How I Met My Co-Founder
What I learned from meeting the Co-Founder of TicketManager back in 2005
StubHub was a wild ride. And one I'll detail after we're done with our very public court case with them. But for today, we'll talk about how I met my co-founder while working there and what I learned about hiring a team in the process.
In 2006, Corporate Sales at StubHub was booming. I'd been in charge of the southwest market - basically everything Southern California, Utah, Colorado, Texas, Arizona, Nevada, and New Mexico while working from an office in downtown LA.
We had created an algorithm to pull hot leads from the customer database and were introducing StubHub to companies everywhere. I'll go into a lot more detail about how this all happened in the near future… It's a unique story of luck and divine help.
At the time:
I had way too many leads to call
I was making a lot of money for a 25-year-old kid
I couldn't keep up even working a minimum of 7 am to 7 pm every day
StubHub was small. It was the mid-2000s, so tickets were not electronic yet. This meant anyone buying tickets to an event within two days of a game would have to go to a StubHub office in downtown Los Angeles. There were a handful of people working out of the office, most of whom worked later hours to support game days (11 a.m. to 9 p.m.).

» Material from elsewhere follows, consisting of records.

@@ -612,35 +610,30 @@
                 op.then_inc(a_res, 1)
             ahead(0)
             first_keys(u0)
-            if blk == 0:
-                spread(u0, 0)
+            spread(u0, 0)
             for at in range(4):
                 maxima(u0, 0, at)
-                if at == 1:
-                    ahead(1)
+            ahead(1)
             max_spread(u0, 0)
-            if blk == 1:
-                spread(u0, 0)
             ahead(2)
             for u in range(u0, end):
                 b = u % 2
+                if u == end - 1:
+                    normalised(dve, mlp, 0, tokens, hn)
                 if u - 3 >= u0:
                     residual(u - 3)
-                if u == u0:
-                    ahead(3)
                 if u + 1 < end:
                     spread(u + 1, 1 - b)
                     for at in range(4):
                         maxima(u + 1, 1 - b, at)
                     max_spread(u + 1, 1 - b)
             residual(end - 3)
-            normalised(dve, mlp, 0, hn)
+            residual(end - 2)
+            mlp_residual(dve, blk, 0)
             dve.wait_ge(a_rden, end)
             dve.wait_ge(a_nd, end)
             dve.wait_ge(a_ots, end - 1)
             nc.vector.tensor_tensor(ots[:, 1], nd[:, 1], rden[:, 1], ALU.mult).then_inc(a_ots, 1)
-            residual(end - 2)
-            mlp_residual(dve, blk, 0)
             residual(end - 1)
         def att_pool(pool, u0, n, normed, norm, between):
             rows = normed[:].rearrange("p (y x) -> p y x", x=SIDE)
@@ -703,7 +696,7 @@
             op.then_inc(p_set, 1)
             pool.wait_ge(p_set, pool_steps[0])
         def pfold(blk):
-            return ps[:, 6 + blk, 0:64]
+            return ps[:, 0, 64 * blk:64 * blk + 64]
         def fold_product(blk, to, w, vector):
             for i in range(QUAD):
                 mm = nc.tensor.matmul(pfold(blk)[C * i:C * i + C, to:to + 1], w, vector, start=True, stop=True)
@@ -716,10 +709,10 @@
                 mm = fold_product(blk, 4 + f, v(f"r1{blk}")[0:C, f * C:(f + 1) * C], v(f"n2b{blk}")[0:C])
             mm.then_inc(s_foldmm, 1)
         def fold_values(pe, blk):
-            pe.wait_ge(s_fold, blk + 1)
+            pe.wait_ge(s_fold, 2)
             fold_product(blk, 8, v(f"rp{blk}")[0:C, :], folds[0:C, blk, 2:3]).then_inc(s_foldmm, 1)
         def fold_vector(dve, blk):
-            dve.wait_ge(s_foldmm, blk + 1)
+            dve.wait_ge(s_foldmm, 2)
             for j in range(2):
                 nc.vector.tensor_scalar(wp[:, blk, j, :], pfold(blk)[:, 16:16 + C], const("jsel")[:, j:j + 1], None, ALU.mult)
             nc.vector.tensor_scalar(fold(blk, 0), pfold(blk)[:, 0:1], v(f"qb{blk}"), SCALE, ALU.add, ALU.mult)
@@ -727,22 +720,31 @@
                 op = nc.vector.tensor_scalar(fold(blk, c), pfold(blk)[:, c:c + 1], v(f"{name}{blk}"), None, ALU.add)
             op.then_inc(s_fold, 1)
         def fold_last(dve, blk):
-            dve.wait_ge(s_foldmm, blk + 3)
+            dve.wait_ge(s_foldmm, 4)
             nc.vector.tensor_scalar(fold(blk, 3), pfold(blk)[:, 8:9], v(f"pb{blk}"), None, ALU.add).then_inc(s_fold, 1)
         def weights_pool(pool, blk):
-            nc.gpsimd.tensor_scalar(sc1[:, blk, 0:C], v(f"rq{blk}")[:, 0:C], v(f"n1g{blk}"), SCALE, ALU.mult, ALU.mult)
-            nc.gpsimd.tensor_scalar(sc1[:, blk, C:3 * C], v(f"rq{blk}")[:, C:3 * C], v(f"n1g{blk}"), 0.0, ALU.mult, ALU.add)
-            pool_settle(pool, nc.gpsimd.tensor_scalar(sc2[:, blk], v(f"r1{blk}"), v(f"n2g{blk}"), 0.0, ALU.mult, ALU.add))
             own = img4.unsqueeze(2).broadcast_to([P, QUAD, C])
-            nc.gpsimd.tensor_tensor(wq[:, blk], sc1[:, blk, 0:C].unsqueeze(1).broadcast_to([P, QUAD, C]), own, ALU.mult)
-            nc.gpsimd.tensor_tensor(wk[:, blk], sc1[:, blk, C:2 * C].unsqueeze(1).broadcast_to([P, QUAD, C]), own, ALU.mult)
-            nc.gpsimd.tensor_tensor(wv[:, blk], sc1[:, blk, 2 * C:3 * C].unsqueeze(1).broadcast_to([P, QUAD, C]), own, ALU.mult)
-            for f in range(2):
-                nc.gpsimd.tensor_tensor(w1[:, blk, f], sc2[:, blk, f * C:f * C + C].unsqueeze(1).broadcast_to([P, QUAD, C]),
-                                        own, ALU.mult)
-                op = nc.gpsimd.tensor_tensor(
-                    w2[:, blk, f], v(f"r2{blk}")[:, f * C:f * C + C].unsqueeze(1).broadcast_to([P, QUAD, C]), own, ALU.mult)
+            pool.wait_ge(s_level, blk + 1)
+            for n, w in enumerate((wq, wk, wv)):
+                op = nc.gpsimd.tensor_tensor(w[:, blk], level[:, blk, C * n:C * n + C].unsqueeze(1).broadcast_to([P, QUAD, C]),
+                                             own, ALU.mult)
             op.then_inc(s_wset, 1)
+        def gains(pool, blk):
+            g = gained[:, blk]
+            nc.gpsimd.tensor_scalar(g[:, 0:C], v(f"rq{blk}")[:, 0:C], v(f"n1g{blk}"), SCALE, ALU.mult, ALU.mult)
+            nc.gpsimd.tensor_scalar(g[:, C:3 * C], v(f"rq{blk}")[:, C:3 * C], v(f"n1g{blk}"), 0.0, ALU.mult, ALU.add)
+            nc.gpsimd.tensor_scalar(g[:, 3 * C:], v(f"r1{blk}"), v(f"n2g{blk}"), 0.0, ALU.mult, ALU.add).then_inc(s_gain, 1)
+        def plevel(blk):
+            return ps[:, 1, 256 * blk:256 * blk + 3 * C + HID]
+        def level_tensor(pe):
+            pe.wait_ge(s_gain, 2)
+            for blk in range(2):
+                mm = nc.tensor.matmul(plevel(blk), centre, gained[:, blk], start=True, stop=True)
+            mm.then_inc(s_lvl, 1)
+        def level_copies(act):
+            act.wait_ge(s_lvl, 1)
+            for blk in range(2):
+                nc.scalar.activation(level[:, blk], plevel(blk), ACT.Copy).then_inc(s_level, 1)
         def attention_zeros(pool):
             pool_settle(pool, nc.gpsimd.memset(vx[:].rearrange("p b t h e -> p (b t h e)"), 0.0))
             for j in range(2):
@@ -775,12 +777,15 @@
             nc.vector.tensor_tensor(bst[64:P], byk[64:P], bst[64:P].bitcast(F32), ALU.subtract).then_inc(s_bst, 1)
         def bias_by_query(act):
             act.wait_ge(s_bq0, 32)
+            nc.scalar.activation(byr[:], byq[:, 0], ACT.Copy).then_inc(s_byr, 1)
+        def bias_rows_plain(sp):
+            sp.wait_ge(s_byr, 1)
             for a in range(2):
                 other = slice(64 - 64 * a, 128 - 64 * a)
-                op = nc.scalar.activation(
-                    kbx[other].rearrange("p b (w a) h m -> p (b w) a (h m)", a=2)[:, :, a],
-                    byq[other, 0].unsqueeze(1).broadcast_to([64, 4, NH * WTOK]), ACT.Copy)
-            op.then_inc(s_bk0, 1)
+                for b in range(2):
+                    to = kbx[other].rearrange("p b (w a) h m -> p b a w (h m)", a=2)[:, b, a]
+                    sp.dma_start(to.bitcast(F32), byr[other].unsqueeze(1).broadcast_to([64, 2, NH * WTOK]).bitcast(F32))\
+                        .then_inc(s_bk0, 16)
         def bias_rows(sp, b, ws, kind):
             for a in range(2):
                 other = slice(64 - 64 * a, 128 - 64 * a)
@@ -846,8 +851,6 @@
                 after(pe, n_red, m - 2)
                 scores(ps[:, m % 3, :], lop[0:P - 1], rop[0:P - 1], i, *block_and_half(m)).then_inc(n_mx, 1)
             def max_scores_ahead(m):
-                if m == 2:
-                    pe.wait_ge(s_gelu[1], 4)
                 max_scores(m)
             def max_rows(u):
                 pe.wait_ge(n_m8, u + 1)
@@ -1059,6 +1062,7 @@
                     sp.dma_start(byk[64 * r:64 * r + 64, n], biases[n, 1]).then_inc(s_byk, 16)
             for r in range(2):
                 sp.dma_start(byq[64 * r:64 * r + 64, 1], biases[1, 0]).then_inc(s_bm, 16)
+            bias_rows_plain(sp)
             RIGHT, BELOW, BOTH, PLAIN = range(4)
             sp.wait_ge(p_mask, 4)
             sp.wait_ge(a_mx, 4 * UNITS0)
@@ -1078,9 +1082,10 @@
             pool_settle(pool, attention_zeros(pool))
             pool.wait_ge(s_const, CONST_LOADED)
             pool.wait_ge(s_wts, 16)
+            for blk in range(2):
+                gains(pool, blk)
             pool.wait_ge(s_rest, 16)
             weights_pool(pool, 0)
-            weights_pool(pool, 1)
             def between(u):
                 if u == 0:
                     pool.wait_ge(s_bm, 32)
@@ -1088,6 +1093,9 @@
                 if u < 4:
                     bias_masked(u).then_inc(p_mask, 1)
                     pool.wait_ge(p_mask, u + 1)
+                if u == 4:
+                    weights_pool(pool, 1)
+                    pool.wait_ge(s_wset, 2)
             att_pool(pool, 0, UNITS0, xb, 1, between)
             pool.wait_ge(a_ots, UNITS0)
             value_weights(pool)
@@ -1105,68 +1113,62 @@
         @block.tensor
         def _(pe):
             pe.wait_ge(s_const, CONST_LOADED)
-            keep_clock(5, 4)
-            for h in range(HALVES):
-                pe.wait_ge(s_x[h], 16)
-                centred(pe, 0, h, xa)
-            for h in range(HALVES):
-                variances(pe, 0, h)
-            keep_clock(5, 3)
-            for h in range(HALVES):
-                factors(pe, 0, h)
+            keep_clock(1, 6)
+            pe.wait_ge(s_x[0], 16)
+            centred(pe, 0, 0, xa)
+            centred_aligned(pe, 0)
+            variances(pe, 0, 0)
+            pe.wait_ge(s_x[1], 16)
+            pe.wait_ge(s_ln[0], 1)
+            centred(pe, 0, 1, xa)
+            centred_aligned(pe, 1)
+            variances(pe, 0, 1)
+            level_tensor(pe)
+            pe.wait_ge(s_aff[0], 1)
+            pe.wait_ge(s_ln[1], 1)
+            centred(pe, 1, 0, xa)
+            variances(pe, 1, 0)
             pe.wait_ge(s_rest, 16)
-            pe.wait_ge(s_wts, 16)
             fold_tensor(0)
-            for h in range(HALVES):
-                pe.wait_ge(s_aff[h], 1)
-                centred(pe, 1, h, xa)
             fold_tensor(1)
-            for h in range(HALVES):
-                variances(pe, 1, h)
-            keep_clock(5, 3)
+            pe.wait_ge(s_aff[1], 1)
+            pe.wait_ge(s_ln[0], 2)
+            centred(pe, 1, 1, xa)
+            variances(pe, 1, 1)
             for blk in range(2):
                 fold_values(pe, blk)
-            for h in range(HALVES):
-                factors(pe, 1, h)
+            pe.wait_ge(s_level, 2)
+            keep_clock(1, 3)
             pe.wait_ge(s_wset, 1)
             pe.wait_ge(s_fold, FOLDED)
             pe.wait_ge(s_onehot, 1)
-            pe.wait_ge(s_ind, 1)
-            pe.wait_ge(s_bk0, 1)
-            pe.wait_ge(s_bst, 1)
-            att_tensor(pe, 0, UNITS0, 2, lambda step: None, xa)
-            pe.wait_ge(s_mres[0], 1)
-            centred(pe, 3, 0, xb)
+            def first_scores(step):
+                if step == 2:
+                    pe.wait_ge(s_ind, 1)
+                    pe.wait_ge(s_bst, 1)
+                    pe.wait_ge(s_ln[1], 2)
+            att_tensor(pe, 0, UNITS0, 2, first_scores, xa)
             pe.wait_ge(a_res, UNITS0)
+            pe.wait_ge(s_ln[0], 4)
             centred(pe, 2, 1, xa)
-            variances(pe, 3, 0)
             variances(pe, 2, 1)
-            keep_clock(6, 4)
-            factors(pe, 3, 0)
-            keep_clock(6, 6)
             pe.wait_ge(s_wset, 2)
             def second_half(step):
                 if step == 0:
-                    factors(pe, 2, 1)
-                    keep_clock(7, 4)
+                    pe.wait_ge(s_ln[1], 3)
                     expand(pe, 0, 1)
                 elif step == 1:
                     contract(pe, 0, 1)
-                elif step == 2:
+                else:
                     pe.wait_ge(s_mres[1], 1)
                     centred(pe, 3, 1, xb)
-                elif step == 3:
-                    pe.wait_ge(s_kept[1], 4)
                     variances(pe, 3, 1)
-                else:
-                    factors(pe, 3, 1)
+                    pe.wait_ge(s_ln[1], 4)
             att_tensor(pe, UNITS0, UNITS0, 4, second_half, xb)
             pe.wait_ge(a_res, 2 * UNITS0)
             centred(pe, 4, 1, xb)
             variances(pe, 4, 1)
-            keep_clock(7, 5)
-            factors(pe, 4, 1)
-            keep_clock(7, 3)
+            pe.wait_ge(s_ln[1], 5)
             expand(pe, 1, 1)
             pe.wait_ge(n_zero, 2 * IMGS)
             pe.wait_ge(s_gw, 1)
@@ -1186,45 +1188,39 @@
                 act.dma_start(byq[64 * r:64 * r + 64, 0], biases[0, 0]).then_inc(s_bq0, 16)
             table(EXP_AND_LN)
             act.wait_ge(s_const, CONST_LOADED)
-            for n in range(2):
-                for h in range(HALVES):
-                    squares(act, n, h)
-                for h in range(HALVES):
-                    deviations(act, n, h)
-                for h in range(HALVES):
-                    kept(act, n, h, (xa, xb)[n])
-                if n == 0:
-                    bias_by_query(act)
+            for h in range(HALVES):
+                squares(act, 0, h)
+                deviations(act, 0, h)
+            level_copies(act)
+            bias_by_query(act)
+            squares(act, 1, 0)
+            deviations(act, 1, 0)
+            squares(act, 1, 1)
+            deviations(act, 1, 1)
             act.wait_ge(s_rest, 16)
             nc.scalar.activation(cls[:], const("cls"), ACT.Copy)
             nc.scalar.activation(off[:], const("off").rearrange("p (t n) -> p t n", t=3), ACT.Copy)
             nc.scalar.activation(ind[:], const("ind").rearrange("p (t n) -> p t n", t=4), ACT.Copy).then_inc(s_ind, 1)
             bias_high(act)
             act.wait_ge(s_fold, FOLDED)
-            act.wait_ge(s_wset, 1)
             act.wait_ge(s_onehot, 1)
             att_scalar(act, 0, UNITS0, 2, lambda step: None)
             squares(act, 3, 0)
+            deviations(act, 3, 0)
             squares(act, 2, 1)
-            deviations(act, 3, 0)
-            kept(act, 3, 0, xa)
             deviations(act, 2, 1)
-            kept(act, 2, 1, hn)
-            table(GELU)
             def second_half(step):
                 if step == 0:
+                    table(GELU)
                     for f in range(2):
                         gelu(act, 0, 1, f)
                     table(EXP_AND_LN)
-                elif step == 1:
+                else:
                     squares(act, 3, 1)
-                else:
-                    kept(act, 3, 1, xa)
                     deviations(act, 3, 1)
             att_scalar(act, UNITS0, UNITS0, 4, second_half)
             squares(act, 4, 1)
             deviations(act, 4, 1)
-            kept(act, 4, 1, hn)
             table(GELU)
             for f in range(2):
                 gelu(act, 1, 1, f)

I was lonely working at home so Gary, the regional lead in charge of the office, gave me an office which I'd go to quite often.
One of the team members, Aric Haut, would come in early sometimes. He'd ask questions about my job and was interested in sales due in part to how much money I was making - much more than a 25-year-old should have been making (there's a why behind it, which I'll share another time.)
One day, Aric asked if there was a chance he could get a job in sales. It was a great idea. I needed someone inexpensive to call all the good leads I had.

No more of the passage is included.